Optimized Bubble Sort


I would like to know how else I can optimize bubble sort so that it overlooks elements that have already been sorted, even after the first pass.

Eg. [4, 2, 3, 1, 5, 6] --> [2, 3, 1, **4, 5, 6**]

We observe that [4,5,6] are already in sorted order, how can I modify my code so that it overlooks this 3 elements in the next pass? Which means the sort would be more efficient?
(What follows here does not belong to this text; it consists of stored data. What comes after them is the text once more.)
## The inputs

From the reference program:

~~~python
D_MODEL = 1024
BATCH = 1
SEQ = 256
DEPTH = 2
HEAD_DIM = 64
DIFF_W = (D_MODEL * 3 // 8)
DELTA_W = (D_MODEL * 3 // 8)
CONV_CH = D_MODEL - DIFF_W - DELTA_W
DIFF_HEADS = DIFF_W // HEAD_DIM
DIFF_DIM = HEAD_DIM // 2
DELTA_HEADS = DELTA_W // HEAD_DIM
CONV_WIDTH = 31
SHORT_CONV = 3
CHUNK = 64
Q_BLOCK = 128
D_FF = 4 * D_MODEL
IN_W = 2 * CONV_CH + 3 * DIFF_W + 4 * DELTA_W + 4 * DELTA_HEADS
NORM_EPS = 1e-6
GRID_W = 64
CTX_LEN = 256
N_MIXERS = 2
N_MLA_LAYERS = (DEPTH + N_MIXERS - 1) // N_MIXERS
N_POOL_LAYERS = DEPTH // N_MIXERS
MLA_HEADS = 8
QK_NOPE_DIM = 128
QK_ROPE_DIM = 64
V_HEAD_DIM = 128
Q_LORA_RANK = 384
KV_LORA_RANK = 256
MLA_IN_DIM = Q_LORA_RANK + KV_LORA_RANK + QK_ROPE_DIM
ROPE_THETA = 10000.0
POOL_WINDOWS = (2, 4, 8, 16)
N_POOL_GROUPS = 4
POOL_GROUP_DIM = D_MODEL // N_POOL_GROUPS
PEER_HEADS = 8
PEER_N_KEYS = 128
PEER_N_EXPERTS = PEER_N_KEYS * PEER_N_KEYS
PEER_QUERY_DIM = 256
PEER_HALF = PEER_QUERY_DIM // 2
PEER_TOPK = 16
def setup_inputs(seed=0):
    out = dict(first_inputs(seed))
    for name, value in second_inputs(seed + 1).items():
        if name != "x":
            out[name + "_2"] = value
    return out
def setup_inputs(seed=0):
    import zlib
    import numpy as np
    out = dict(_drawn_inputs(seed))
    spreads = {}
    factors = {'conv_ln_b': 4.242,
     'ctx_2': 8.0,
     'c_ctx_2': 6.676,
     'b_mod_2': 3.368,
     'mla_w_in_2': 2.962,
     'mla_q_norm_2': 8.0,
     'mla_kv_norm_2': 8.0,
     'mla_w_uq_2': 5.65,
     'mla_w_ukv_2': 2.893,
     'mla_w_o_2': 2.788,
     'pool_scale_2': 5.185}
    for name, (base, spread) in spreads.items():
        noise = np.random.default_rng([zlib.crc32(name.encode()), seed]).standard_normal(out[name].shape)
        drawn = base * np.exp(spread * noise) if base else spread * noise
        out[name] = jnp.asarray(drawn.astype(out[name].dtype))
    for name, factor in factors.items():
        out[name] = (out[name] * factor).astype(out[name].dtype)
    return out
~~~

Do you suggest a recursive method?

public static void bubbleSort(int[] a) {
    for (int i = 1; i < a.length; i++) {
        boolean is_sorted = true;
        for (int j = 0; j < a.length; j++) {
            if (a[j] > a[j + 1]) {
                int temp = a[j];
                a[j] = a[j + 1];
                a[j + 1] = temp;
                is_sorted = false;
            }
        }
        if (is_sorted) return;
    }
}

Solution

  • First of all, you have an out-of-bounds access:

    for (int j = 0; j < a.length; j++) {
        if (a[j] > a[j + 1]) {
    

    for j == a.length-1, so the loop condition should rather be j < a.length-1.

    But, in Bubble sort, you know that after k passes, the largest k elements are sorted at the k last entries of the array, so the conventional Bubble sort uses

    public static void bubbleSort(int[] a) {
        for (int i = 1; i < a.length; i++) {
            boolean is_sorted = true;
            // skip the already sorted largest elements
            for (int j = 0; j < a.length - i; j++) {
                if (a[j] > a[j + 1]) {
                    int temp = a[j];
                    a[j] = a[j + 1];
                    a[j + 1] = temp;
                    is_sorted = false;
                }
            }
            if (is_sorted) return;
        }
    }
    

    Now, that would still do a lot of unnecessary iterations when the array has a long sorted tail of largest elements, say you have k,k-1,...,1 as the first k elements and k+1 to 100000000 in order after that. The standard Bubble sort will pass k times through (almost) the entire array.

    But if you remember where you made your last swap, you know that after that index, there are the largest elements in order, so

    public static void bubbleSort(int[] a) {
        int lastSwap = a.length - 1;
        for (int i = 1; i < a.length; i++) {
            boolean is_sorted = true;
            int currentSwap = -1;
            for (int j = 0; j < lastSwap; j++) {
                if (a[j] > a[j + 1]) {
                    int temp = a[j];
                    a[j] = a[j + 1];
                    a[j + 1] = temp;
                    is_sorted = false;
                    currentSwap = j;
                }
            }
            if (is_sorted) return;
            lastSwap = currentSwap;
        }
    }
    

    would sort the above example with only one pass through the entire array, and the remaining passes only through a (short) prefix.

    Of course, in general, that won't buy you much, but then optimising a Bubble sort is a rather futile exercise anyway.